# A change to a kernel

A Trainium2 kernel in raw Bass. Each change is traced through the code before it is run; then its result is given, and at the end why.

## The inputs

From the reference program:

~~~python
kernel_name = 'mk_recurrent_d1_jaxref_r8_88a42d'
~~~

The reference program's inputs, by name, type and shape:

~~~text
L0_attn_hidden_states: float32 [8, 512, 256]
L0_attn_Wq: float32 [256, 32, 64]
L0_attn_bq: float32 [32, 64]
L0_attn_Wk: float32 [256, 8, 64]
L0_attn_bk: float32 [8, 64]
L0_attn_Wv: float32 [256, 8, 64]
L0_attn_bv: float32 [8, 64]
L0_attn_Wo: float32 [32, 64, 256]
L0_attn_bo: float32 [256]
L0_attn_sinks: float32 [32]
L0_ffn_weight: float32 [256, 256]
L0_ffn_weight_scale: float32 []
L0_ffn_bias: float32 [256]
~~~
──────
Starting at the line with "## The inputs", restate each line through the end of the records, both ends included, and stop there.

## The inputs

From the reference program:

~~~python
kernel_name = 'mk_recurrent_d1_jaxref_r8_88a42d'
~~~

The reference program's inputs, by name, type and shape:

~~~text
L0_attn_hidden_states: float32 [8, 512, 256]
L0_attn_Wq: float32 [256, 32, 64]
L0_attn_bq: float32 [32, 64]
L0_attn_Wk: float32 [256, 8, 64]
L0_attn_bk: float32 [8, 64]
L0_attn_Wv: float32 [256, 8, 64]
L0_attn_bv: float32 [8, 64]
L0_attn_Wo: float32 [32, 64, 256]
L0_attn_bo: float32 [256]
L0_attn_sinks: float32 [32]
L0_ffn_weight: float32 [256, 256]
L0_ffn_weight_scale: float32 []
L0_ffn_bias: float32 [256]
~~~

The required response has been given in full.